Hamm initiierte das Projekt, weil er noch vor seiner Zeit als Geschäftsführer des Stifts-Weingutes mit Auswirkungen von Klimaveränderungen in Australien konfrontiert wurde, die er als "dramatisch" beschreibt: Pflanzen seien verdorrt, Tiere verendet und das alles in einer Landwirtschaft in der westlichen Welt, der sämtliche technologischen und wissenschaftlichen Möglichkeiten zur Verfügung stünden, um bestmöglich über die Runden zu kommen. Einen weiteren Ausschlag gab jüngst ein Aufenthalt in Neuseeland, wo man wegen des Ozonlochs generell eine hohe Sensibilität gegenüber Klimaveränderungen entwickelt hat.

Langfristige Einsparungen

Beraten wurde das Stift von der Österreich-Tochter der Organisation ClimatePartner, die auch in Italien, der Schweiz, in Griechenland und in Kalifornien aktiv ist. Sie ist spezialisiert darauf, einzelne Produkte, Unternehmen oder auch Großevents wie die Fußballeuropameisterschaft 2008 klimaneutral zu gestalten.
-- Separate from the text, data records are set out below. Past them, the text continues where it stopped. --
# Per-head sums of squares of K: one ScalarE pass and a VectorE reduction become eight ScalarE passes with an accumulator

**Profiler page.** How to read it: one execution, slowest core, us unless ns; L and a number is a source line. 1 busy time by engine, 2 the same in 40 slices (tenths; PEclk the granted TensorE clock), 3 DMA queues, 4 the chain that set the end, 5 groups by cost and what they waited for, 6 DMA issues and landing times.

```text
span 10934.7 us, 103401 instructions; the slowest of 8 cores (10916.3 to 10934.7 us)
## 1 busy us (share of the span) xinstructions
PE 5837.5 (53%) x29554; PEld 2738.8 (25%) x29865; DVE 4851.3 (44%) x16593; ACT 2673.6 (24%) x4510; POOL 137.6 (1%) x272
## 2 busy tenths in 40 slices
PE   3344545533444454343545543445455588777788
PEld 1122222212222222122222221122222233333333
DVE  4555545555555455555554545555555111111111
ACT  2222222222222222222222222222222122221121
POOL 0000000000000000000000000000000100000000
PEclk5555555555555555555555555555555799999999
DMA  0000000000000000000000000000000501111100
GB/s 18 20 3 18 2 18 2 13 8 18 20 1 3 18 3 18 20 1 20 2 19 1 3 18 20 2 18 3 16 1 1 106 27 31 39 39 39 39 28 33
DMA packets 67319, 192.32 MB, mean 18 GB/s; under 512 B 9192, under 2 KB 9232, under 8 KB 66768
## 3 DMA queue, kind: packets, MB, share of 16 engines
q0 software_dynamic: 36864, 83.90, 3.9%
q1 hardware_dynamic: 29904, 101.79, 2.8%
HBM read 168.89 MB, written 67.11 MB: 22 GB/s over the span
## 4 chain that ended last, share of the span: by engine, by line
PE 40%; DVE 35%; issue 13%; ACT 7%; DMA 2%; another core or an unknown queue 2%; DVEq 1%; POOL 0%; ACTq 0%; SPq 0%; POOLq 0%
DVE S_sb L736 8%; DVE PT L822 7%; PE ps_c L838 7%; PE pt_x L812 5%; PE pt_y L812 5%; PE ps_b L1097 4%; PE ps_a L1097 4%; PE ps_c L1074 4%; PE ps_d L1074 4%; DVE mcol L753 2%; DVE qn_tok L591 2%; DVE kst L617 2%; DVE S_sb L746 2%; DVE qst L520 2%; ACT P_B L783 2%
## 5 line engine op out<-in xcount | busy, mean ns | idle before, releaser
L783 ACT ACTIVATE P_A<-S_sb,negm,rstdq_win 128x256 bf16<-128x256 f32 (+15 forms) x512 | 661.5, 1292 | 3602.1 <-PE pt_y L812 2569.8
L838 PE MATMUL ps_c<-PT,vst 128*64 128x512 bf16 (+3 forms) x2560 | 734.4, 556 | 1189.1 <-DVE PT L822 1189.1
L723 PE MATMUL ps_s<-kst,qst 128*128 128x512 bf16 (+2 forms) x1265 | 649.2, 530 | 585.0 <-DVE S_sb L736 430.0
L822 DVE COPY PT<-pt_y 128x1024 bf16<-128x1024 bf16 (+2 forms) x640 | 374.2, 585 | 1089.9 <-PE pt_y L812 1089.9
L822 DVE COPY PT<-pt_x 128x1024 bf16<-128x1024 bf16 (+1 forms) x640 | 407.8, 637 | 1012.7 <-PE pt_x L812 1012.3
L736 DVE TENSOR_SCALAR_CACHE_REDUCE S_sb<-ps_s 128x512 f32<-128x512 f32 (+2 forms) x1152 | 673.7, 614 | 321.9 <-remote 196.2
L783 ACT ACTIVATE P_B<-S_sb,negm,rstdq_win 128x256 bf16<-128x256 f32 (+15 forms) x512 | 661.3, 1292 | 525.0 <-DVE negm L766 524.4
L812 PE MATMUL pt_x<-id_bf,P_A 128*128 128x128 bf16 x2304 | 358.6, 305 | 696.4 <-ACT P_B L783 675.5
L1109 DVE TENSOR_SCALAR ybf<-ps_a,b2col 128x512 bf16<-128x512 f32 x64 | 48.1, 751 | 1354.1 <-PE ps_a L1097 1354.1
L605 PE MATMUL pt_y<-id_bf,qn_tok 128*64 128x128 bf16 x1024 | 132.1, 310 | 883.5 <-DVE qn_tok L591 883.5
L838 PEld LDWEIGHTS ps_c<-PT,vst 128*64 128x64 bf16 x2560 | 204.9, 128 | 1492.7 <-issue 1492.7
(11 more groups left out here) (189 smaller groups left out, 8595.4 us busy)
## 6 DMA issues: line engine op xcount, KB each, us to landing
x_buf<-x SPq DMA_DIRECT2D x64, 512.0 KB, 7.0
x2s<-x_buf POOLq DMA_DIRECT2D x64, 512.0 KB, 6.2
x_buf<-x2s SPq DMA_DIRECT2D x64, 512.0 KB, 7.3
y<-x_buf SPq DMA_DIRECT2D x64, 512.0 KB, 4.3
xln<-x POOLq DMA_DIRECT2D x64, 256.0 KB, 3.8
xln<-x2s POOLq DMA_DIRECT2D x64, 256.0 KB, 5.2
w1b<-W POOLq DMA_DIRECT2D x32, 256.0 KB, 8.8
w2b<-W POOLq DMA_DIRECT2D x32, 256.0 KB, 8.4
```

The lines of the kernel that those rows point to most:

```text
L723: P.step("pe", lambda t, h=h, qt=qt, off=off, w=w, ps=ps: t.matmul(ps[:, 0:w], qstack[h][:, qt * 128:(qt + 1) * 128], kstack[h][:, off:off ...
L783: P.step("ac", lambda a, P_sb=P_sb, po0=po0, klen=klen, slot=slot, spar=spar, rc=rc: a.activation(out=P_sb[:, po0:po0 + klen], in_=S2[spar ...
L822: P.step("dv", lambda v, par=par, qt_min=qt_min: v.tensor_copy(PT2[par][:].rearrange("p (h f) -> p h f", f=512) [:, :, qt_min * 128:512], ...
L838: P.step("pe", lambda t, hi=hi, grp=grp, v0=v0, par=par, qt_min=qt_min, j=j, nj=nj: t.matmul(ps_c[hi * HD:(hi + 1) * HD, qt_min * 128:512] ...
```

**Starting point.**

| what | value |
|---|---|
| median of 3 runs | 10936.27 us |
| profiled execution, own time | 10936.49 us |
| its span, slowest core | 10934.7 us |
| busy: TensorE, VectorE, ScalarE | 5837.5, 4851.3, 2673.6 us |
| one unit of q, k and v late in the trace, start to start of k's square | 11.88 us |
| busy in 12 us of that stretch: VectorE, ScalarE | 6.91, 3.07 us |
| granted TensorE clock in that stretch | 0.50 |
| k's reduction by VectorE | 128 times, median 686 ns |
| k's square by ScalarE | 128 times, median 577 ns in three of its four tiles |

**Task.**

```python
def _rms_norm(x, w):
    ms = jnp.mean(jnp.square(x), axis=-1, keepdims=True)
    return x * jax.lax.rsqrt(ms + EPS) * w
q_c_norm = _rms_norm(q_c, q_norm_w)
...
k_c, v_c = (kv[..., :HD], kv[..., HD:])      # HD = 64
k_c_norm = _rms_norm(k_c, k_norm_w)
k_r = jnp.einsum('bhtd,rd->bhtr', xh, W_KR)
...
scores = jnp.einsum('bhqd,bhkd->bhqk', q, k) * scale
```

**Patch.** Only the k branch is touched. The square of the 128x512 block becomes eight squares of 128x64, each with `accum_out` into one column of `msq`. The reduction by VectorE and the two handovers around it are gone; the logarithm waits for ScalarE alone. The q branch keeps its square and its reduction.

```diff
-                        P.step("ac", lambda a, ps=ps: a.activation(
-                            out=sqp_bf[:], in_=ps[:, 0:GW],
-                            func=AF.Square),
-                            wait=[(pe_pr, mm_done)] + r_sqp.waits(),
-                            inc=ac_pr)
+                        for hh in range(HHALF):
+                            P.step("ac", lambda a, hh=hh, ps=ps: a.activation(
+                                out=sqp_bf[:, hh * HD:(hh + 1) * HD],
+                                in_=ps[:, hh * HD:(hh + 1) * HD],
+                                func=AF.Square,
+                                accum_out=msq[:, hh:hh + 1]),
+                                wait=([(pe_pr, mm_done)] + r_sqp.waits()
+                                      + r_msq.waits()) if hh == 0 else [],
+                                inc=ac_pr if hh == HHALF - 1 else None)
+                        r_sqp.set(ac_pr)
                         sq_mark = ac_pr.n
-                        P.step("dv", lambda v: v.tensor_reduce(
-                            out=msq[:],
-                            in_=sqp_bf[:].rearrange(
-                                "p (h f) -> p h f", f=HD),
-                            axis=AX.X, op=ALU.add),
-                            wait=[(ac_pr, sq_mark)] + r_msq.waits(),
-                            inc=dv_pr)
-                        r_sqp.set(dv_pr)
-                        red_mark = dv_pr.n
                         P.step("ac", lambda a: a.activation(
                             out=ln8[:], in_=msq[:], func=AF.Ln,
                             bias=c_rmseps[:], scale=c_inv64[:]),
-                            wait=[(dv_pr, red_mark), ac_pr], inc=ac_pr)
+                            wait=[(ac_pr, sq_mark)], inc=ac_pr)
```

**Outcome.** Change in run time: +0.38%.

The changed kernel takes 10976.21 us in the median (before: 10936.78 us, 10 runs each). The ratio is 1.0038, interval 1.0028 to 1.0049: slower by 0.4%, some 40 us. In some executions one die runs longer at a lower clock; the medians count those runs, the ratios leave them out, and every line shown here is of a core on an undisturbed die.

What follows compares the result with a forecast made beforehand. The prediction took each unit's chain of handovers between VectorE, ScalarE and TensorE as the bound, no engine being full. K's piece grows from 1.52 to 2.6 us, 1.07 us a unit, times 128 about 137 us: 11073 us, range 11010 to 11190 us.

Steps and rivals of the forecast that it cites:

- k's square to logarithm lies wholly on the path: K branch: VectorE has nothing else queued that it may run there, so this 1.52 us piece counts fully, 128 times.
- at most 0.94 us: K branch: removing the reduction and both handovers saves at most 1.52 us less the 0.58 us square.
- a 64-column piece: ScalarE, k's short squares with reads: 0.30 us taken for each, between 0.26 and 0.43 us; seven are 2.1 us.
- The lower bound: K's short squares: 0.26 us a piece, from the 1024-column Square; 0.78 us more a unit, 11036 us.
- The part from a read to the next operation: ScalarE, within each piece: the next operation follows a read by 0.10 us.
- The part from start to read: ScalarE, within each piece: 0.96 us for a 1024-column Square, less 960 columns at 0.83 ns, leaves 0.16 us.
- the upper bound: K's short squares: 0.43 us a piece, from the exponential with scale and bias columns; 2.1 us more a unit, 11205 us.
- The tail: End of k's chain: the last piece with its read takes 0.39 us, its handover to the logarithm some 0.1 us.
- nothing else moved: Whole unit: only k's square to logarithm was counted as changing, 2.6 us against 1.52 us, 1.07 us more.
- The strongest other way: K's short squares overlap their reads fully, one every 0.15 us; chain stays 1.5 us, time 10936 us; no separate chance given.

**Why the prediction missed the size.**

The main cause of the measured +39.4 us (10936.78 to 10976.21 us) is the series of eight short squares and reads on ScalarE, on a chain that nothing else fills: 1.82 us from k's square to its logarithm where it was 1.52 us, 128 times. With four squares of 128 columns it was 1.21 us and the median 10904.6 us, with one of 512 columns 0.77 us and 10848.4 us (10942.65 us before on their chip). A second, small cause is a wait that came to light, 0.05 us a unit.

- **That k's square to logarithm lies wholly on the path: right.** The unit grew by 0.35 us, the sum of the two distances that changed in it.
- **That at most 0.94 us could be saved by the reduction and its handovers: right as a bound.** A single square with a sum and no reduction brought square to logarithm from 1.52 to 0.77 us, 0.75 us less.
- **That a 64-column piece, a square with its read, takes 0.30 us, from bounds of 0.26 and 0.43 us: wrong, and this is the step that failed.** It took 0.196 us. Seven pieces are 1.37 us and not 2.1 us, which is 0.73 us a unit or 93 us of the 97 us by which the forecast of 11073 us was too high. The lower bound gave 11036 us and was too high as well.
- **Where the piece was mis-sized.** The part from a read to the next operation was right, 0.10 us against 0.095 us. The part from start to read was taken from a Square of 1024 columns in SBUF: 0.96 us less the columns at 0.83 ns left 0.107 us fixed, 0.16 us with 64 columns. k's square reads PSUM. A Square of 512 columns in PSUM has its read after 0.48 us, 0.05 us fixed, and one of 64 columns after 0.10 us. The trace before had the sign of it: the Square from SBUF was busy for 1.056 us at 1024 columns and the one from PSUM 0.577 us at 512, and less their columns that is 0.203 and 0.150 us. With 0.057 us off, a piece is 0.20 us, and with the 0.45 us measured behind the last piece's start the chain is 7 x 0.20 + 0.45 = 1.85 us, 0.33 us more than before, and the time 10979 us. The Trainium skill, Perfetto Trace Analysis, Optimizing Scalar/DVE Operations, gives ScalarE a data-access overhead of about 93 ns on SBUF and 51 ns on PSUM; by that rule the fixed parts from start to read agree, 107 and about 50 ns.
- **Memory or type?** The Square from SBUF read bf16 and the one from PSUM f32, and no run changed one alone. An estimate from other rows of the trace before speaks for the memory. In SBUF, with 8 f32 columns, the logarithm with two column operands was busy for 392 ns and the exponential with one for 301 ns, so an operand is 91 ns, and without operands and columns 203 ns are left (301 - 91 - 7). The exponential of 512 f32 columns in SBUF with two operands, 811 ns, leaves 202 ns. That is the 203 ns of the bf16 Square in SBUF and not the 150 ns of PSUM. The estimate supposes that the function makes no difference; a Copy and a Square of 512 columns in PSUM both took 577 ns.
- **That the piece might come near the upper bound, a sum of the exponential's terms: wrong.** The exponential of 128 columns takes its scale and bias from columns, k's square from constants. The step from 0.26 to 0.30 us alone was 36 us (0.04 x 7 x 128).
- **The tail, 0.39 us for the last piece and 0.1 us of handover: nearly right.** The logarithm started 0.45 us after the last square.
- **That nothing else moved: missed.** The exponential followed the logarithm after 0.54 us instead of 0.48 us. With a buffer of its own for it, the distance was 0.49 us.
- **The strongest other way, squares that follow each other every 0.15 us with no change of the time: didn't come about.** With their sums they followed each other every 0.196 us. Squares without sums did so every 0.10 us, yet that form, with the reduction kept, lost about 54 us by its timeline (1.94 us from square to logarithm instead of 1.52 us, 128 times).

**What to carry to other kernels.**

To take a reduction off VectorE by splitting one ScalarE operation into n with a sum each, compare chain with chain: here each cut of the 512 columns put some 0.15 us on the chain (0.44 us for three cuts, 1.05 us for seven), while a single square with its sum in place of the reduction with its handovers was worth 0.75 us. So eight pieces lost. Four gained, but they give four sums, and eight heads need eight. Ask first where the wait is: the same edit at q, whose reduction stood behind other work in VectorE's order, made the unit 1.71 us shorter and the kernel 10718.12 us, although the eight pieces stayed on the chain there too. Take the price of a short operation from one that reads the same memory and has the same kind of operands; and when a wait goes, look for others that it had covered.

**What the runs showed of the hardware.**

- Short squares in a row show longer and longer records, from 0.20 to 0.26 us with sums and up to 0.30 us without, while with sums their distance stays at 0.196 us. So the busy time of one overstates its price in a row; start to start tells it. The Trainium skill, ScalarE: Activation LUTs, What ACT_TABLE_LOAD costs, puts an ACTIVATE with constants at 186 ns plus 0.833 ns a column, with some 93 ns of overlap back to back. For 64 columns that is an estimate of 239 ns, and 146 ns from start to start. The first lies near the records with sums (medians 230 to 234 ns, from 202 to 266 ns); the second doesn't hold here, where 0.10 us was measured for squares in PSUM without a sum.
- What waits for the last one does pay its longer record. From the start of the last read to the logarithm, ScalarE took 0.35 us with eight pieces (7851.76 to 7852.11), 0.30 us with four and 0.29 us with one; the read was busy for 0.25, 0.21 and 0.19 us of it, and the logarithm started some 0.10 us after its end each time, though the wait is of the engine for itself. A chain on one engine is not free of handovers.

Die Kosten seien zu Beginn "nicht gering" und würden dadurch abgemildert, dass im Stift einige "Vorarbeiten" geleistet wurden - wie etwa eine Biomasseheizung, die seit 2005 läuft und noch ohne Klimaneutralitätsabsichten installiert wurde. Rechnen würden sich viele Investitionen vor allem auf „sehr lange" Sicht, da der Energieverbrauch generell zurückgehe, zum Beispiel durch die in allen Toiletteanlagen installierten Bewegungsmelder. Die Klimaneutralität sei "auch ein ewiges Weiterdenken", so Hamm.

Ob der Wein nun anders oder besser schmecke, möchte Hamm erst in fünf Jahren beurteilen. Deklariert wird die Klimaneutralität „natürlich" durch ein Label auf dem Rückenetikett. "Je intensiver man sich mit den Vorgängen auseinandersetzt, umso weiter bringt es einen. Der eine oder andere Nebeneffekt in puncto Qualität fällt dabei sicher auch ab." (Luzia Schrampf, DER STANDARD/Printausgabe, 5.12.2009)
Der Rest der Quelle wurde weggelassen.